Using my native Python implementation of Floyd-Warshall, a different algorithm to solve the same problem, the same result was computed in just about eight hours. One reason for the timing difference is that Dijkstra's All Pairs Shortest Path has time complexity of O(E log V) while Floyd-Warshall has time complexity of O(V^3). The behavior difference results from the total number of edges. In the worst case, there is an edge between every pair of nodes, for a total of n*(n-1)/2 edges which is on the order of n^2. In sparse graphs, the number of edges is much lower, on the order of n. Dijkstra's All Pairs Shortest Path will outperform Floyd-Warshall on sparse graphs.
This particular graph has 5,875 nodes and 37,362 edges. There could be a total of 17,254,875 edges, but only 0.22% of these actually exist, thus this is a fine example of a sparse graph.
The code in this section requires the pyskiplist implementation which can be found at https://pypi.org/project/pyskiplist/.

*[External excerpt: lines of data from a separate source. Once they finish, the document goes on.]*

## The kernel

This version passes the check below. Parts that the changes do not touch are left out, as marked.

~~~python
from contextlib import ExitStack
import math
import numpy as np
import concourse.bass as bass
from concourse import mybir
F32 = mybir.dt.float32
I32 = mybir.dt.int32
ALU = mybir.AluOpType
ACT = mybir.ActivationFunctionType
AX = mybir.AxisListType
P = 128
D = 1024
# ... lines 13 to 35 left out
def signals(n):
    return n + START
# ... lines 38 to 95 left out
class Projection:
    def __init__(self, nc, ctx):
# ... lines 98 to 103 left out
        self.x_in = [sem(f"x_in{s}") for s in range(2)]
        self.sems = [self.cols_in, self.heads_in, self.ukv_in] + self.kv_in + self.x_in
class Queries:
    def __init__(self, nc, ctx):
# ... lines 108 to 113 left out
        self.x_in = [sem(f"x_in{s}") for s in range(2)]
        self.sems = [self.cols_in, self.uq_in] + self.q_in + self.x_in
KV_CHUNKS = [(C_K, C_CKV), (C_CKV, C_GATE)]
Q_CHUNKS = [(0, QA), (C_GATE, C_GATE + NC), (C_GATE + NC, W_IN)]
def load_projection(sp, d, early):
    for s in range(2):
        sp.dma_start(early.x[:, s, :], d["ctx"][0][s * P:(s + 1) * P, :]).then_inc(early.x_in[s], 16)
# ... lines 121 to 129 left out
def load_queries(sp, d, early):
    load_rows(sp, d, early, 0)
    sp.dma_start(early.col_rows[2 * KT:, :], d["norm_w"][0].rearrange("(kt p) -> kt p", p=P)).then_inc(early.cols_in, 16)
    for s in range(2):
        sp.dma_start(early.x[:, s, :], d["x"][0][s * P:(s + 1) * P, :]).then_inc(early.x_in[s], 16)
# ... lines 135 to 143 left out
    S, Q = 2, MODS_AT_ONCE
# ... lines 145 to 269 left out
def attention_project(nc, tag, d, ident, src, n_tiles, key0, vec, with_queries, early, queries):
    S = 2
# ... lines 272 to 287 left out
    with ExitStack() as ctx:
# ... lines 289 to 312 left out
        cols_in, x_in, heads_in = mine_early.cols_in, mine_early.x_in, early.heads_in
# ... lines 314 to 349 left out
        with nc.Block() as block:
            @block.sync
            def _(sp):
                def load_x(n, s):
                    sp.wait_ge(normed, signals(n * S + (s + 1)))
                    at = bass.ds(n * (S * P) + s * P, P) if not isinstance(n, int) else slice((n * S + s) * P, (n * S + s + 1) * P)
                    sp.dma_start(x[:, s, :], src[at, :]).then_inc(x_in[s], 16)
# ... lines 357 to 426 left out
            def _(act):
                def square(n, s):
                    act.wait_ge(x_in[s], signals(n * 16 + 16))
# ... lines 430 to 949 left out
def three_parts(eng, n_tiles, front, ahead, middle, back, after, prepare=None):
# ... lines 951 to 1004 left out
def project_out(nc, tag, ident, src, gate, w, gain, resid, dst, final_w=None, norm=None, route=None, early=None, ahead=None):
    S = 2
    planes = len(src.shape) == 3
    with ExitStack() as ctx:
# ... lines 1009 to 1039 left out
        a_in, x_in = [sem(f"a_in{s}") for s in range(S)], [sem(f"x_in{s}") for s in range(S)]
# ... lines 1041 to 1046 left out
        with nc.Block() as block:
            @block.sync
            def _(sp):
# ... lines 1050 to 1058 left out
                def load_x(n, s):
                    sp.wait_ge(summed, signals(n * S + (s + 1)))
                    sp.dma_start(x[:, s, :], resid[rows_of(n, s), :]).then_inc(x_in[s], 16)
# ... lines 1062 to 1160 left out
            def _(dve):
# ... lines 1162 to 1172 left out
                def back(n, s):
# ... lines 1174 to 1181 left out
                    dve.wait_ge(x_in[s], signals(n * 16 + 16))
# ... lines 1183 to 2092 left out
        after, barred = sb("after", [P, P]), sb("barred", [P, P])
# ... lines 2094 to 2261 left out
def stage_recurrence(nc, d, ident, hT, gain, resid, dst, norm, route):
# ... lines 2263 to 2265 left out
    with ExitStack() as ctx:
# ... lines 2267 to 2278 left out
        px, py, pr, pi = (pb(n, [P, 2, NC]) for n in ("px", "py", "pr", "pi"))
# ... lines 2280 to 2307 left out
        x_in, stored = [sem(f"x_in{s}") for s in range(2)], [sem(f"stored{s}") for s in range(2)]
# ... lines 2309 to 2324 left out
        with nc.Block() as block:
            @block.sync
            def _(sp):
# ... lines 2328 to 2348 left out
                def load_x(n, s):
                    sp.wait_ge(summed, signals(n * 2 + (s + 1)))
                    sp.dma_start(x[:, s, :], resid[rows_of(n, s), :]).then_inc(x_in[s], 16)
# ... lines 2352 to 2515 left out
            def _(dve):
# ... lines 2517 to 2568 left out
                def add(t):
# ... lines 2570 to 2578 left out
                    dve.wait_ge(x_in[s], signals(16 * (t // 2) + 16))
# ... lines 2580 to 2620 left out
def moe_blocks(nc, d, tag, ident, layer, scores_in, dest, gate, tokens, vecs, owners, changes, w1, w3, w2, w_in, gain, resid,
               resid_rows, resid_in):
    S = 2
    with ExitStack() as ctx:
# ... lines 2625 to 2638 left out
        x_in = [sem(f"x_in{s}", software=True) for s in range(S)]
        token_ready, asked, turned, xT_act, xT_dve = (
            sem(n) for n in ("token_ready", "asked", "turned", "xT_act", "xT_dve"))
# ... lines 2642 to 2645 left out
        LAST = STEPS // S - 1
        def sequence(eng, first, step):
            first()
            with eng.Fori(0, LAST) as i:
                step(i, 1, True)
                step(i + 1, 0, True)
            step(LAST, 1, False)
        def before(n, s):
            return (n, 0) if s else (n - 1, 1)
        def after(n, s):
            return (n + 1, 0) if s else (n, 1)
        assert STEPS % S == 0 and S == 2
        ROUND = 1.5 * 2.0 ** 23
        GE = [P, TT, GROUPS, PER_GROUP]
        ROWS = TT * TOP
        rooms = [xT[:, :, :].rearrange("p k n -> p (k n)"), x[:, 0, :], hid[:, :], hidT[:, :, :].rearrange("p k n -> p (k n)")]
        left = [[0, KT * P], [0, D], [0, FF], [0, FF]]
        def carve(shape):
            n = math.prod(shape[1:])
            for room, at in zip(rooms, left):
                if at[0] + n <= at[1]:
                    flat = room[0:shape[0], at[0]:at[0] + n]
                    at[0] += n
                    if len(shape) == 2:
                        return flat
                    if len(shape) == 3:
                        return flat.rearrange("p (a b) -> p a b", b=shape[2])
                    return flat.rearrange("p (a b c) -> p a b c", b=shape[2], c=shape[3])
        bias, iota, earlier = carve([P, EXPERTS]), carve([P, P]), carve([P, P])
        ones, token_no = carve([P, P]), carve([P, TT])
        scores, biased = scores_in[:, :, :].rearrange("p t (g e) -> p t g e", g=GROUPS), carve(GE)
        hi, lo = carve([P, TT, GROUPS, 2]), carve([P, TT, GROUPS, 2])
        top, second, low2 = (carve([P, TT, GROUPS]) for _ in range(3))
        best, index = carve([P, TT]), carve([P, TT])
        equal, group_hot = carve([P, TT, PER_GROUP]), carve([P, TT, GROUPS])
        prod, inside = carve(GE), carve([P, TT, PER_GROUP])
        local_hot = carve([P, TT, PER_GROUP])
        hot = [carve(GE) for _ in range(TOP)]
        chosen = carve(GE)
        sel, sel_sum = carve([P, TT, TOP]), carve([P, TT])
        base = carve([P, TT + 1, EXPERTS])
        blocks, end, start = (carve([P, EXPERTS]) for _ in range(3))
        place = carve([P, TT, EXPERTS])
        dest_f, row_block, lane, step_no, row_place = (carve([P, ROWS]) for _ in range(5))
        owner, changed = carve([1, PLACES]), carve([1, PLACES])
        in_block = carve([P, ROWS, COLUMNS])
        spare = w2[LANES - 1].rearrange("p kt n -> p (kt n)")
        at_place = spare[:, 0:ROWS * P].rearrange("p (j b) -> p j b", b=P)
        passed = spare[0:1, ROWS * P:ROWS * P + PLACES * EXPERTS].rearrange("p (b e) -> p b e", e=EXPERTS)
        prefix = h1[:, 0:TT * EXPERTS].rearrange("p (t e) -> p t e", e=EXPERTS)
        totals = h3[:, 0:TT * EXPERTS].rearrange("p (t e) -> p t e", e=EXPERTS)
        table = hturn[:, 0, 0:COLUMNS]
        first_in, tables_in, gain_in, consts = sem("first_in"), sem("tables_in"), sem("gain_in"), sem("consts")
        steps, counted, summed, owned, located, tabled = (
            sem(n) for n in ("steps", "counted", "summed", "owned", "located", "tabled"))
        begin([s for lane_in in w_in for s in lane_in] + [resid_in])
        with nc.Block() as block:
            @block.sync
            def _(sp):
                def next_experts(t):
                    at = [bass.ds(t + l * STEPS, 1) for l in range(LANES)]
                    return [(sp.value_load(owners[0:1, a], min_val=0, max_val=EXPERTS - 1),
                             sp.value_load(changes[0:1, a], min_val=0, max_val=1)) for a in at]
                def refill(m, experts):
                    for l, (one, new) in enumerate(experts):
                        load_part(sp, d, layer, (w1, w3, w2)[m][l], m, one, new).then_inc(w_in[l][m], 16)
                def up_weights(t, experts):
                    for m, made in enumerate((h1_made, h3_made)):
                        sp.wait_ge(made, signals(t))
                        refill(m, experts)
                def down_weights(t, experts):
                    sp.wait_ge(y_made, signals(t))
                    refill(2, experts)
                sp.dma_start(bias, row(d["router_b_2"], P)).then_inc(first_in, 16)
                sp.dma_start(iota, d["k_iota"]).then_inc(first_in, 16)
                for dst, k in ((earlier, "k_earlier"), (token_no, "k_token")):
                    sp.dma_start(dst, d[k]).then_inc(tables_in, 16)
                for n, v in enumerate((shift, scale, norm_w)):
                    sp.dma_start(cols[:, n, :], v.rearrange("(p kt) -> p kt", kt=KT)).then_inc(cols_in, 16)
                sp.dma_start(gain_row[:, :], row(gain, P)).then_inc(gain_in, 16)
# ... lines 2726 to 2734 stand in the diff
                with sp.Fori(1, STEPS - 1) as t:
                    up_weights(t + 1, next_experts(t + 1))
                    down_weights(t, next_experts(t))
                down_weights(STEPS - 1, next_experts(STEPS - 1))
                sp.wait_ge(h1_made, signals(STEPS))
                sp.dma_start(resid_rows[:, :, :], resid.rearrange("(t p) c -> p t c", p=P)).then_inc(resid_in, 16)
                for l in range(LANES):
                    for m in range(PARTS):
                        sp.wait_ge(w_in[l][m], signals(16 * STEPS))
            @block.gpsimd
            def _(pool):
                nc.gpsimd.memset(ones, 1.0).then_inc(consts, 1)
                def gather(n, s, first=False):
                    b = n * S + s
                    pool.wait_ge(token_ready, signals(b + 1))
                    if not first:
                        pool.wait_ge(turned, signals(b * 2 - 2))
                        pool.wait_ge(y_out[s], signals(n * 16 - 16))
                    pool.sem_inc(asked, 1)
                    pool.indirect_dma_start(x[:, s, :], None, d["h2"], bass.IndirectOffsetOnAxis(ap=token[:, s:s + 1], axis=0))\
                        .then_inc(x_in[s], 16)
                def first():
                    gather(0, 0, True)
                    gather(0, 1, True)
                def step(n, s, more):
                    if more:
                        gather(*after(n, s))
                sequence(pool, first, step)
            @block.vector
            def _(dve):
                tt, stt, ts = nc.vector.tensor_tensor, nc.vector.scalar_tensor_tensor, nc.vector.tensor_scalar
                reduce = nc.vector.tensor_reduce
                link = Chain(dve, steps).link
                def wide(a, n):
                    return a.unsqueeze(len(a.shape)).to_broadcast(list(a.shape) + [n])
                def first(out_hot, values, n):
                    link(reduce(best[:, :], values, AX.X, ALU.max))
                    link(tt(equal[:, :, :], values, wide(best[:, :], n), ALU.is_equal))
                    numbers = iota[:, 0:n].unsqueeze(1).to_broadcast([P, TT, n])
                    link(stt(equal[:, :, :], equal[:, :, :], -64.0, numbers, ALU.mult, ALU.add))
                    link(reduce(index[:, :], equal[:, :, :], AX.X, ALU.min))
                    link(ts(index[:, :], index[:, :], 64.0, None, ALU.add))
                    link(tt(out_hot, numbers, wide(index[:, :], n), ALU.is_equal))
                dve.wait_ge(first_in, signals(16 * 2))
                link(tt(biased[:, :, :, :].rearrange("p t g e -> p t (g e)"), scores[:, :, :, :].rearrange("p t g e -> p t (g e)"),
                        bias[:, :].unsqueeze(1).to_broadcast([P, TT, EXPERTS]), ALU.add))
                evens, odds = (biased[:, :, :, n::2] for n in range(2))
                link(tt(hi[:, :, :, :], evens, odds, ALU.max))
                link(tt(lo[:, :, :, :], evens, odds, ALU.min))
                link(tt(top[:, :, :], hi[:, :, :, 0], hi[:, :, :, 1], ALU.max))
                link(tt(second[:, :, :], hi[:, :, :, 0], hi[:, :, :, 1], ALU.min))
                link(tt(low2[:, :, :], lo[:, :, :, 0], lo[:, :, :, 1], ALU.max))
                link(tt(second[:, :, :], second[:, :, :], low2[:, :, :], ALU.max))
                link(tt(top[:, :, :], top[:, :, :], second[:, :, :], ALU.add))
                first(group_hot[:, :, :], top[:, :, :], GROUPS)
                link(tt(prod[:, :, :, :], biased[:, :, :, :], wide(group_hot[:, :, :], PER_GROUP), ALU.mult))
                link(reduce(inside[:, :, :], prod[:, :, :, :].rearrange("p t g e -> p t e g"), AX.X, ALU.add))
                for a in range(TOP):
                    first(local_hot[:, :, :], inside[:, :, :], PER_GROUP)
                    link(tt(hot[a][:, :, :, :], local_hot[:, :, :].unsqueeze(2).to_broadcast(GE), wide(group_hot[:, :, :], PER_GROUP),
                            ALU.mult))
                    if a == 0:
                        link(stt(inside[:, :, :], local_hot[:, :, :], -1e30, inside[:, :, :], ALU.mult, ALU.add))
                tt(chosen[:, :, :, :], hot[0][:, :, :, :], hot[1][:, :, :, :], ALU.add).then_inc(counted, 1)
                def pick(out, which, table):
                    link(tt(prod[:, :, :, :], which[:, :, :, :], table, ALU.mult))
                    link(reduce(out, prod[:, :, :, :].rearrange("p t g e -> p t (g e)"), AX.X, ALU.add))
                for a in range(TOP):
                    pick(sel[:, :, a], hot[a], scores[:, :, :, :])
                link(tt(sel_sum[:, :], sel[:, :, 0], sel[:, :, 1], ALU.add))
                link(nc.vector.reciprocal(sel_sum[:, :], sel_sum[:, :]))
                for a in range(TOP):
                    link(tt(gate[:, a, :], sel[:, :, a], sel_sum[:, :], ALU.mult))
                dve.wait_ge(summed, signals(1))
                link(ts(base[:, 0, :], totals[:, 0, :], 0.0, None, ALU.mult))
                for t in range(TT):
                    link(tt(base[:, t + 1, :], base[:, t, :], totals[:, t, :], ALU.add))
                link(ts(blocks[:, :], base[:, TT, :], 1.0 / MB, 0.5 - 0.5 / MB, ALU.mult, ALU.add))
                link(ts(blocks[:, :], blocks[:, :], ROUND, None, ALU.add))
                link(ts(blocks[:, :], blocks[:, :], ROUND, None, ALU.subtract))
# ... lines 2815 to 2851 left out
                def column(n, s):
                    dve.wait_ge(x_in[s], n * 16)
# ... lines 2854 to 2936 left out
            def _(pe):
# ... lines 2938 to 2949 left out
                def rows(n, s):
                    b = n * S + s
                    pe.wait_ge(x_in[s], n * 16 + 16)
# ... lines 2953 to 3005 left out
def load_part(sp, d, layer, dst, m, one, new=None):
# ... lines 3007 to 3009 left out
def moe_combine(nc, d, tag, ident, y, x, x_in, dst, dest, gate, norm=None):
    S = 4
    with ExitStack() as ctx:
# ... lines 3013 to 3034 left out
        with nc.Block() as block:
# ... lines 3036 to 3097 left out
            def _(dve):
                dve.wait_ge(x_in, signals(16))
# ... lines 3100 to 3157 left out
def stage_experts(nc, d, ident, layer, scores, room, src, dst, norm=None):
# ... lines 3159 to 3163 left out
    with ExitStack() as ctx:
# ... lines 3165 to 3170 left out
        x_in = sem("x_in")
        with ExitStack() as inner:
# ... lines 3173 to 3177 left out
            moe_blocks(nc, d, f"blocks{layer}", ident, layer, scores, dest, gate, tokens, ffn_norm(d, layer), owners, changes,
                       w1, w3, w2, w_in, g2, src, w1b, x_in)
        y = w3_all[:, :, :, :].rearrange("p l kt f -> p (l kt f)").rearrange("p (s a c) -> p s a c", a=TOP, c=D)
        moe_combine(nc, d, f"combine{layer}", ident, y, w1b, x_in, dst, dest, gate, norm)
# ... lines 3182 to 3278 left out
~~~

The first table below reports the average search time for an element in a Skip List or AVL tree containing N random integers (sometimes the element is in the structure, sometimes it is not).
$ cd "5. SkipList"
$ python3 skipList.py
Average Performance Times
N SL-RND AVL-RND
16 0.0021 0.0007
32 0.0025 0.0008
64 0.0027 0.0008
128 0.0032 0.0010
256 0.0034 0.0011
512 0.0042 0.0012
1024 0.0045 0.0013
2048 0.0047 0.0015
4096 0.0054 0.0016
8192 0.0059 0.0016
16384 0.0065 0.0016
32768 0.0071 0.0016
Construction Times
N SL-RND AVL-RND SL-ASC AVL-ASC SL-DESC AVL-DESC
16 0.094 0.069 0.085 0.072 0.087 0.071
32 0.203 0.178 0.170 0.183 0.188 0.187
64 0.453 0.435 0.354 0.448 0.399 0.449
128 1.001 1.035 0.754 1.061 0.882 1.069
256 2.217 2.347 1.566 2.428 1.904 2.427
512 4.899 5.360 3.359 5.518 4.163 5.491
1024 10.727 12.200 7.108 12.429 9.072 12.394
2048 23.726 27.469 14.965 27.582 19.385 27.568
4096 51.944 60.905 31.856 59.166 42.000 59.329
8192 110.930 132.412 66.509 130.233 89.444 130.967
16384 239.637 289.048 139.736 281.538 190.898 282.001
32768 515.122 634.220 291.985 605.307 405.287 603.555
The second table compares the construction time of AVL Binary Trees and SkipList structures for N random integers.